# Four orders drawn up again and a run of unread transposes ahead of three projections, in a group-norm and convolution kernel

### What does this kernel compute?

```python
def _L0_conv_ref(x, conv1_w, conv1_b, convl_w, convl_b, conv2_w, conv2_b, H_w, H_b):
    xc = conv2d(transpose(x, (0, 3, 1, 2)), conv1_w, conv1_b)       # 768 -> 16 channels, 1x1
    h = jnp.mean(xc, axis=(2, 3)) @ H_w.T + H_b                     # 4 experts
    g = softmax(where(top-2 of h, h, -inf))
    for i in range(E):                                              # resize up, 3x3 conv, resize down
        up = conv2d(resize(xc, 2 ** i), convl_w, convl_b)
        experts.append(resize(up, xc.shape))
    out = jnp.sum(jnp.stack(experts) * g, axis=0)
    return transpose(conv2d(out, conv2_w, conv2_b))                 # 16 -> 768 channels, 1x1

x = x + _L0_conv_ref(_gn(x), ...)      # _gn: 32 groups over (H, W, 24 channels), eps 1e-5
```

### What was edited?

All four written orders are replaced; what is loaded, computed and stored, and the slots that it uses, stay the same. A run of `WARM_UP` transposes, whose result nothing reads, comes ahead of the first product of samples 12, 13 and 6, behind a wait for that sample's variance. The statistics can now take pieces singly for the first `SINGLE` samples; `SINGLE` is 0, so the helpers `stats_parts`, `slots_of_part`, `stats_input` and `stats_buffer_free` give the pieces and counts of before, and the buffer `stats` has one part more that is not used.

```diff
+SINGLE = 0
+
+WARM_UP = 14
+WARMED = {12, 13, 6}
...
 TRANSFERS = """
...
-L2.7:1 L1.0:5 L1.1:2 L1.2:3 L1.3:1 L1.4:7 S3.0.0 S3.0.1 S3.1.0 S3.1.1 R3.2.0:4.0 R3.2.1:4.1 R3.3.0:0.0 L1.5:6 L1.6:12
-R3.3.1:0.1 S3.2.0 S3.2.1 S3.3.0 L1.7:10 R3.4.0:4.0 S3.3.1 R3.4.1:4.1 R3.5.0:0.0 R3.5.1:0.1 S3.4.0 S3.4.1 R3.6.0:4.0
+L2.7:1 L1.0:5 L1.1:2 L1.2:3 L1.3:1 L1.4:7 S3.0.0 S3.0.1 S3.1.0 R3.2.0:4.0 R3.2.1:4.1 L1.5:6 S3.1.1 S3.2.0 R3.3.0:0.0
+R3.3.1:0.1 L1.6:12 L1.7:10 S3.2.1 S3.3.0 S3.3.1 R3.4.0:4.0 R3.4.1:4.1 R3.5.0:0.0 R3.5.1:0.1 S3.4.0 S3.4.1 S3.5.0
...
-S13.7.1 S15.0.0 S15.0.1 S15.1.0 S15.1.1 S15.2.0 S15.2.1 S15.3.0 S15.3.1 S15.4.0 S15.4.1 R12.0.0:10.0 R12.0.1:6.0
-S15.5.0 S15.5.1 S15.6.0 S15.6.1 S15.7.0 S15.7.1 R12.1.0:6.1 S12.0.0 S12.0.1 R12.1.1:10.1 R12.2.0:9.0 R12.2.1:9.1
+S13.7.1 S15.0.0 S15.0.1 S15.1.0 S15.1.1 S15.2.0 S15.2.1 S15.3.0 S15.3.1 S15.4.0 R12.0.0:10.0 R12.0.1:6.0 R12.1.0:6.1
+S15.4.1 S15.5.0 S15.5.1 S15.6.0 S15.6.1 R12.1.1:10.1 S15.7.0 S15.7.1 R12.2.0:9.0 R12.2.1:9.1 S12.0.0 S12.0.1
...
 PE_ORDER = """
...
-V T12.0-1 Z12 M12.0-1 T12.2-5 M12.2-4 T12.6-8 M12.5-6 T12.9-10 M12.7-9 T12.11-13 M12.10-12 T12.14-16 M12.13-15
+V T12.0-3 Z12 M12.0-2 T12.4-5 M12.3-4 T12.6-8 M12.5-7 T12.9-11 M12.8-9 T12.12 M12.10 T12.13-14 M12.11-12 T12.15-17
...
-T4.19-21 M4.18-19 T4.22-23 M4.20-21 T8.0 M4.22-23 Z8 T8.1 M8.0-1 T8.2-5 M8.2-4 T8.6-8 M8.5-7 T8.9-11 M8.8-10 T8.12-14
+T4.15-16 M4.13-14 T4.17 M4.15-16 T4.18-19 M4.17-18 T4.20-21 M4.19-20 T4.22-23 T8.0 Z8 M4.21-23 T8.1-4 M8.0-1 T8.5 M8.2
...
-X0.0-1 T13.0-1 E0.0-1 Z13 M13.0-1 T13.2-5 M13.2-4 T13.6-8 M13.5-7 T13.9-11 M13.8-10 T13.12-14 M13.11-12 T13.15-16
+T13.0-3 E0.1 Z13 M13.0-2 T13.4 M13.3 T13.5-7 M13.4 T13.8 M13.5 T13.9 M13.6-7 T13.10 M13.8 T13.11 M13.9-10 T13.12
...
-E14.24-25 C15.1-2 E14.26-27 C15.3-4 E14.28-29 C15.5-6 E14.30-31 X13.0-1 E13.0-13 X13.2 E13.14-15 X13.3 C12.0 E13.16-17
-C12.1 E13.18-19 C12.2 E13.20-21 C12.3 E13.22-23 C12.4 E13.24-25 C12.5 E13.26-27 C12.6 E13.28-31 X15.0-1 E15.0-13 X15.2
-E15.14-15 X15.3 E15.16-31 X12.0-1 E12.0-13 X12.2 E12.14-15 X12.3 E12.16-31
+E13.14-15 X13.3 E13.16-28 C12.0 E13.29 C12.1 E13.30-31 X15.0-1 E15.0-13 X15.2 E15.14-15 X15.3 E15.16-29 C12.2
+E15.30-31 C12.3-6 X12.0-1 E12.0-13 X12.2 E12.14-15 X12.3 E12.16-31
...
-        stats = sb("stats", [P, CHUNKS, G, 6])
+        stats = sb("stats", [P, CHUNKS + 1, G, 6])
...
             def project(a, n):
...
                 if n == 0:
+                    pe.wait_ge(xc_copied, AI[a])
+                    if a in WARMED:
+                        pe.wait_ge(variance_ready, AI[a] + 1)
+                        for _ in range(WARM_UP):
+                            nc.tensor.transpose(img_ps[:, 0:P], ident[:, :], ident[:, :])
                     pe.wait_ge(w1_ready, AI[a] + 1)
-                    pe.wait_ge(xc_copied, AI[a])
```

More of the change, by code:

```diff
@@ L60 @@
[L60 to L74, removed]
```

- _Your instructions_
An exact repetition of all the entries is required.

- _Result for this exercise_
# Four orders drawn up again and a run of unread transposes ahead of three projections, in a group-norm and convolution kernel

### What does this kernel compute?

```python
def _L0_conv_ref(x, conv1_w, conv1_b, convl_w, convl_b, conv2_w, conv2_b, H_w, H_b):
    xc = conv2d(transpose(x, (0, 3, 1, 2)), conv1_w, conv1_b)       # 768 -> 16 channels, 1x1
    h = jnp.mean(xc, axis=(2, 3)) @ H_w.T + H_b                     # 4 experts
    g = softmax(where(top-2 of h, h, -inf))
    for i in range(E):                                              # resize up, 3x3 conv, resize down
        up = conv2d(resize(xc, 2 ** i), convl_w, convl_b)
        experts.append(resize(up, xc.shape))
    out = jnp.sum(jnp.stack(experts) * g, axis=0)
    return transpose(conv2d(out, conv2_w, conv2_b))                 # 16 -> 768 channels, 1x1

x = x + _L0_conv_ref(_gn(x), ...)      # _gn: 32 groups over (H, W, 24 channels), eps 1e-5
```

### What was edited?

All four written orders are replaced; what is loaded, computed and stored, and the slots that it uses, stay the same. A run of `WARM_UP` transposes, whose result nothing reads, comes ahead of the first product of samples 12, 13 and 6, behind a wait for that sample's variance. The statistics can now take pieces singly for the first `SINGLE` samples; `SINGLE` is 0, so the helpers `stats_parts`, `slots_of_part`, `stats_input` and `stats_buffer_free` give the pieces and counts of before, and the buffer `stats` has one part more that is not used.

```diff
+SINGLE = 0
+
+WARM_UP = 14
+WARMED = {12, 13, 6}
...
 TRANSFERS = """
...
-L2.7:1 L1.0:5 L1.1:2 L1.2:3 L1.3:1 L1.4:7 S3.0.0 S3.0.1 S3.1.0 S3.1.1 R3.2.0:4.0 R3.2.1:4.1 R3.3.0:0.0 L1.5:6 L1.6:12
-R3.3.1:0.1 S3.2.0 S3.2.1 S3.3.0 L1.7:10 R3.4.0:4.0 S3.3.1 R3.4.1:4.1 R3.5.0:0.0 R3.5.1:0.1 S3.4.0 S3.4.1 R3.6.0:4.0
+L2.7:1 L1.0:5 L1.1:2 L1.2:3 L1.3:1 L1.4:7 S3.0.0 S3.0.1 S3.1.0 R3.2.0:4.0 R3.2.1:4.1 L1.5:6 S3.1.1 S3.2.0 R3.3.0:0.0
+R3.3.1:0.1 L1.6:12 L1.7:10 S3.2.1 S3.3.0 S3.3.1 R3.4.0:4.0 R3.4.1:4.1 R3.5.0:0.0 R3.5.1:0.1 S3.4.0 S3.4.1 S3.5.0
...
-S13.7.1 S15.0.0 S15.0.1 S15.1.0 S15.1.1 S15.2.0 S15.2.1 S15.3.0 S15.3.1 S15.4.0 S15.4.1 R12.0.0:10.0 R12.0.1:6.0
-S15.5.0 S15.5.1 S15.6.0 S15.6.1 S15.7.0 S15.7.1 R12.1.0:6.1 S12.0.0 S12.0.1 R12.1.1:10.1 R12.2.0:9.0 R12.2.1:9.1
+S13.7.1 S15.0.0 S15.0.1 S15.1.0 S15.1.1 S15.2.0 S15.2.1 S15.3.0 S15.3.1 S15.4.0 R12.0.0:10.0 R12.0.1:6.0 R12.1.0:6.1
+S15.4.1 S15.5.0 S15.5.1 S15.6.0 S15.6.1 R12.1.1:10.1 S15.7.0 S15.7.1 R12.2.0:9.0 R12.2.1:9.1 S12.0.0 S12.0.1
...
 PE_ORDER = """
...
-V T12.0-1 Z12 M12.0-1 T12.2-5 M12.2-4 T12.6-8 M12.5-6 T12.9-10 M12.7-9 T12.11-13 M12.10-12 T12.14-16 M12.13-15
+V T12.0-3 Z12 M12.0-2 T12.4-5 M12.3-4 T12.6-8 M12.5-7 T12.9-11 M12.8-9 T12.12 M12.10 T12.13-14 M12.11-12 T12.15-17
...
-T4.19-21 M4.18-19 T4.22-23 M4.20-21 T8.0 M4.22-23 Z8 T8.1 M8.0-1 T8.2-5 M8.2-4 T8.6-8 M8.5-7 T8.9-11 M8.8-10 T8.12-14
+T4.15-16 M4.13-14 T4.17 M4.15-16 T4.18-19 M4.17-18 T4.20-21 M4.19-20 T4.22-23 T8.0 Z8 M4.21-23 T8.1-4 M8.0-1 T8.5 M8.2
...
-X0.0-1 T13.0-1 E0.0-1 Z13 M13.0-1 T13.2-5 M13.2-4 T13.6-8 M13.5-7 T13.9-11 M13.8-10 T13.12-14 M13.11-12 T13.15-16
+T13.0-3 E0.1 Z13 M13.0-2 T13.4 M13.3 T13.5-7 M13.4 T13.8 M13.5 T13.9 M13.6-7 T13.10 M13.8 T13.11 M13.9-10 T13.12
...
-E14.24-25 C15.1-2 E14.26-27 C15.3-4 E14.28-29 C15.5-6 E14.30-31 X13.0-1 E13.0-13 X13.2 E13.14-15 X13.3 C12.0 E13.16-17
-C12.1 E13.18-19 C12.2 E13.20-21 C12.3 E13.22-23 C12.4 E13.24-25 C12.5 E13.26-27 C12.6 E13.28-31 X15.0-1 E15.0-13 X15.2
-E15.14-15 X15.3 E15.16-31 X12.0-1 E12.0-13 X12.2 E12.14-15 X12.3 E12.16-31
+E13.14-15 X13.3 E13.16-28 C12.0 E13.29 C12.1 E13.30-31 X15.0-1 E15.0-13 X15.2 E15.14-15 X15.3 E15.16-29 C12.2
+E15.30-31 C12.3-6 X12.0-1 E12.0-13 X12.2 E12.14-15 X12.3 E12.16-31
...
-        stats = sb("stats", [P, CHUNKS, G, 6])
+        stats = sb("stats", [P, CHUNKS + 1, G, 6])
...
             def project(a, n):
...
                 if n == 0:
+                    pe.wait_ge(xc_copied, AI[a])
+                    if a in WARMED:
+                        pe.wait_ge(variance_ready, AI[a] + 1)
+                        for _ in range(WARM_UP):
+                            nc.tensor.transpose(img_ps[:, 0:P], ident[:, :], ident[:, :])
                     pe.wait_ge(w1_ready, AI[a] + 1)
-                    pe.wait_ge(xc_copied, AI[a])
```

More of the change, by code:

```diff
@@ L60 @@
[L60 to L74, removed]
```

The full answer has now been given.